No obstante, nuestro personaje tenía la suerte, de ser hija de una familia adinerada de la sociedad rural, de forma que sus devaneos - siempre comentados, aunque nunca probados - no fueron gran obstáculo, el día en que sus progenitores decidieron cambiarle su estado civil, y aunque hubo alguna reticencia, al final dieron con Leoncio, hombre de no demasiadas luces, que entendía bien aquello de que los cuernos son como los dientes, que duelen cuando nacen, pero luego sirven para comer.      

En su caso – además - no pasó ni por el doloroso trago del nacimiento, porque cuando dijo el “si quiero” heredó a la vista de todos, unos hermosísimos adornos frontales, que le hicieron salir del templo ya coronado, aunque la dote de que estaba provista Placida ayudó, desde el primer momento, a sobrellevar bien, tamaño peso.

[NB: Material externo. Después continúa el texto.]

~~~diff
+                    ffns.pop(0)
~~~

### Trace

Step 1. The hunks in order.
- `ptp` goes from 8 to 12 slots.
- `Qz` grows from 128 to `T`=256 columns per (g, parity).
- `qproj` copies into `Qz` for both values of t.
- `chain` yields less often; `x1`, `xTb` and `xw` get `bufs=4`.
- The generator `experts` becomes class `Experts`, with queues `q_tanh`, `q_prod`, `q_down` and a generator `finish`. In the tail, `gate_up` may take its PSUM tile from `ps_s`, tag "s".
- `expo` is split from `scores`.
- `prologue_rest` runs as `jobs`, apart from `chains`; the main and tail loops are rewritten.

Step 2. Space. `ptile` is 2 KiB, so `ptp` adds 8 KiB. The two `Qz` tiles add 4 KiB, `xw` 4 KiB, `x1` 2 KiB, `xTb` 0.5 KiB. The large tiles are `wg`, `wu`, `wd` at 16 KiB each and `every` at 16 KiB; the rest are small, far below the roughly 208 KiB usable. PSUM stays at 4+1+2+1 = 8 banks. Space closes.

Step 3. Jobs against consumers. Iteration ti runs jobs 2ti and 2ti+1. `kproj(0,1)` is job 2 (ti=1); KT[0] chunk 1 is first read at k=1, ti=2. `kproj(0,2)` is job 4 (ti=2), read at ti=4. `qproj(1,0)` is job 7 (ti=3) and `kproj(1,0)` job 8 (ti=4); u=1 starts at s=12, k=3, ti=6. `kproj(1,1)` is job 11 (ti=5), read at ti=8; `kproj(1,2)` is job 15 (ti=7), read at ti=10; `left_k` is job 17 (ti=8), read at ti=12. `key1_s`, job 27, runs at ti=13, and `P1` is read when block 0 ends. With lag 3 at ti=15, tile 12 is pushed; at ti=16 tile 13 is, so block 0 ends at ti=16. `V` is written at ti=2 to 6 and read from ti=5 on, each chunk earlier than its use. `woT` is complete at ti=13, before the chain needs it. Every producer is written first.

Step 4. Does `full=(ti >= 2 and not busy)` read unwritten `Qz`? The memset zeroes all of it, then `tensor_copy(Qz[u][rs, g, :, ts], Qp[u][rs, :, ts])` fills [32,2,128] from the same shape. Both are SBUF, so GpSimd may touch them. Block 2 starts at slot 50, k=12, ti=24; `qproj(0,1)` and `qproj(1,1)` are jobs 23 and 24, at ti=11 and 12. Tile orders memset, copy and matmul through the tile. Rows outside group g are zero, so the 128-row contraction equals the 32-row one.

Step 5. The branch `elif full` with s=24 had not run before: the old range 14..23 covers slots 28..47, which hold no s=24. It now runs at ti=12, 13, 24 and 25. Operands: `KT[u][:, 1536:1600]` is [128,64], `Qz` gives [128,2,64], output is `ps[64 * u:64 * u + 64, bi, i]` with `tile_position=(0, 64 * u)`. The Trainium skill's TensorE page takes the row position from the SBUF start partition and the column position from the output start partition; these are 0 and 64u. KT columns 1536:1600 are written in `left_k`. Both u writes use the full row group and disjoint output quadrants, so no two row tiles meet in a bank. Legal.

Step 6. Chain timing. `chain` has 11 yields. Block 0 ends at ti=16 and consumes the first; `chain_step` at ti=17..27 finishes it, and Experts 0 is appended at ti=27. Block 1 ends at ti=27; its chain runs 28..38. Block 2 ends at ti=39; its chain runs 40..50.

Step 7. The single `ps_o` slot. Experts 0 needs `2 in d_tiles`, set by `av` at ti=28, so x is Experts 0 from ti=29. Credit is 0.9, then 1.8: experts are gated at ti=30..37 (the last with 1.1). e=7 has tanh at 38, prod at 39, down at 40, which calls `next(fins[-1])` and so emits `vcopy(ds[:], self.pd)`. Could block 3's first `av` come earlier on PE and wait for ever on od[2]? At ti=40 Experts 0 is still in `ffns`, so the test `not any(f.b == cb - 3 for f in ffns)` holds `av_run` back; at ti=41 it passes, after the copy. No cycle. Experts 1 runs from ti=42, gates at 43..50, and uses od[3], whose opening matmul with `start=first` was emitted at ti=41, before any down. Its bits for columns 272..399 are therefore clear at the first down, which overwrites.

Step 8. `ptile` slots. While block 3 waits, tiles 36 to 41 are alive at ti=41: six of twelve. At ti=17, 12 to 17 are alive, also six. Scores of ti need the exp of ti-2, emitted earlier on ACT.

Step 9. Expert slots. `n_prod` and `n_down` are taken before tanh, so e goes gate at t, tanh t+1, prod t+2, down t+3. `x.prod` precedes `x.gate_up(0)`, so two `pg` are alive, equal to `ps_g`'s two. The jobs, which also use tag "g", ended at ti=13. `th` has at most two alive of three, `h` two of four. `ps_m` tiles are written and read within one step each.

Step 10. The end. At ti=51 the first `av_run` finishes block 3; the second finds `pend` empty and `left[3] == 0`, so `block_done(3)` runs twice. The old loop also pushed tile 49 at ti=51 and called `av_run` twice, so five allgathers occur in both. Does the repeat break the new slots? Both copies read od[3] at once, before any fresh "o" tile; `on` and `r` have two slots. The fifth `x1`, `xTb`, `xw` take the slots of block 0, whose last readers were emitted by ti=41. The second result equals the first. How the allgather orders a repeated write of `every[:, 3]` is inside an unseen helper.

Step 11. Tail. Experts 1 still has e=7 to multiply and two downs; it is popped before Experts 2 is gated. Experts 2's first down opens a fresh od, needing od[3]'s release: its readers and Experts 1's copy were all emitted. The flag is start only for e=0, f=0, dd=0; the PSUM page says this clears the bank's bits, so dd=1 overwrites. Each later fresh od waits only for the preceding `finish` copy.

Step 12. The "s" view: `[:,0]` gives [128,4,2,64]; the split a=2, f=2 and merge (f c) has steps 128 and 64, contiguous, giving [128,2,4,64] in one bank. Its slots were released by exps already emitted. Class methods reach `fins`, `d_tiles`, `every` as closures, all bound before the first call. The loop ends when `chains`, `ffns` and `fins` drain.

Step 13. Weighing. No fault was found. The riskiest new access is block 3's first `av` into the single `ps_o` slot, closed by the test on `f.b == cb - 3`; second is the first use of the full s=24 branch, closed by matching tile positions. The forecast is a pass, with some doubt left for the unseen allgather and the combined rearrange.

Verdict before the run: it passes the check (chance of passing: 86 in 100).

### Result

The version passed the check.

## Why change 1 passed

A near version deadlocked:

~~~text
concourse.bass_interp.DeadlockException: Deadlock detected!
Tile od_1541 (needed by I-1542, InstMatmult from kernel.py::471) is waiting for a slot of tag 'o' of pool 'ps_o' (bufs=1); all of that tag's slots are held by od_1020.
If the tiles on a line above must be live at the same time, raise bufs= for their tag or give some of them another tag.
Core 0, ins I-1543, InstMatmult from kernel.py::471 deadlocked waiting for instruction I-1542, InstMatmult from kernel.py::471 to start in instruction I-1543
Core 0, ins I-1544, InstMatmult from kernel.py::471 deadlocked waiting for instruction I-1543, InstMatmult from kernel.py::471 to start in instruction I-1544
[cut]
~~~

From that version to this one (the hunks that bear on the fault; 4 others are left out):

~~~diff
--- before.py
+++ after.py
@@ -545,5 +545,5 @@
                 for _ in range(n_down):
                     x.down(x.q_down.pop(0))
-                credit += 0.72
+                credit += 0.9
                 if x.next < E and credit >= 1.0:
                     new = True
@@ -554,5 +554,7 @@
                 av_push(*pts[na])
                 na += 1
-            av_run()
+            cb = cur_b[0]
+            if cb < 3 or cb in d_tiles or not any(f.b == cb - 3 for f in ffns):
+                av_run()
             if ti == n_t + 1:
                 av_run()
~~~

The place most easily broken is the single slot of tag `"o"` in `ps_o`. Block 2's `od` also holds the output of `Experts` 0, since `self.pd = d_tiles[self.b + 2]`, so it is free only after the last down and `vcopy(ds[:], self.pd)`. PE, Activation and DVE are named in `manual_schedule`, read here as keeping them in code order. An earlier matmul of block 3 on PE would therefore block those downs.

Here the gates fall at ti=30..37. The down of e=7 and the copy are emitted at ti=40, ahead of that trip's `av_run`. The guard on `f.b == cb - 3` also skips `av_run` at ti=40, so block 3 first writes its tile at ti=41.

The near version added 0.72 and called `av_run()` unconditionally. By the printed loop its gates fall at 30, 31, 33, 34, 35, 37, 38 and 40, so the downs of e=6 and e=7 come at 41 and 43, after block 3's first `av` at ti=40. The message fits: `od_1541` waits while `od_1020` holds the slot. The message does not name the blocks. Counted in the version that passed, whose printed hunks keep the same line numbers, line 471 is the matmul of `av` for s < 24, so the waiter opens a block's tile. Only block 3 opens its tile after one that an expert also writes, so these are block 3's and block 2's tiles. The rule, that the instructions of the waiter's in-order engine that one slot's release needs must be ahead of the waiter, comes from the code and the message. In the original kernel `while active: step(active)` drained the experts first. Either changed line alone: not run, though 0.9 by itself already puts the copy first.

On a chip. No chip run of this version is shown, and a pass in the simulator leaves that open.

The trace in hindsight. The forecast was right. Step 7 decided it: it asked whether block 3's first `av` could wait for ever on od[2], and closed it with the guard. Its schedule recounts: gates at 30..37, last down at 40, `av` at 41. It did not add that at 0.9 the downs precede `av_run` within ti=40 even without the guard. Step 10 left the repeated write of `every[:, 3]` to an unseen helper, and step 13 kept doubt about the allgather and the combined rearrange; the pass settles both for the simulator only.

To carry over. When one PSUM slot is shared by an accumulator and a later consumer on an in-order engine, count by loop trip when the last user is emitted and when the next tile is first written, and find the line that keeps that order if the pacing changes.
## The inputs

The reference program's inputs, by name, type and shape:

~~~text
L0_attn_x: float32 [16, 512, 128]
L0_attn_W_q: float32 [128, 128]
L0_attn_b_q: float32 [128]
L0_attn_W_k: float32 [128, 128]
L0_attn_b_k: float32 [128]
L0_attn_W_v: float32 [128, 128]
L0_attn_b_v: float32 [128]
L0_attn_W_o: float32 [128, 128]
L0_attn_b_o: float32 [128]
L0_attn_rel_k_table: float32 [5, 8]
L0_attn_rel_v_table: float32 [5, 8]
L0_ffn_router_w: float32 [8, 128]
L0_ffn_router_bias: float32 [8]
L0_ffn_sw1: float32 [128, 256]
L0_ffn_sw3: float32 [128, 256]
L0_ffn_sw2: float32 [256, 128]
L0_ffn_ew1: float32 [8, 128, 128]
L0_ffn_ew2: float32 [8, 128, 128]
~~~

Pero las cosas que no empiezan bien, suelen acabar peor, y eso fue lo que sucedió con el matrimonio, ya que pocos meses después del himeneo, se empezó de nuevo a comentar por el pueblo; que si habían visto a Placida otra vez por la era, que si se quedaba mucho más tiempo del debido de charla con el lechero, que si iba por la calle provocando con su forma de vestir, y un muy largo de otros etcéteras, que volvieron a poner a nuestra heroína en el decir de todas las bocas, y el manto de dignidad que con su matrimonio había vestido, se deshizo en jirones en pocas semanas.

Aunque es tradición, que el marido sea último que se entera, en este caso no fue así, porque Leoncio, que siempre había tenido la mosca tras la oreja, y aunque no era demasiado avispado, de estas cosas entendía, desde el principio decidió someter a su mujer a una exhaustiva vigilancia, al objeto de impedir sus ilegales amorios, o al menos sorprenderla en flagrante delito, porque aunque cuando aceptó la dote, ya sabía a lo que se exponía, una vez en disfrute de la misma, le parecía sangrante la chunga y el recochineo del paisanaje, para con su persona.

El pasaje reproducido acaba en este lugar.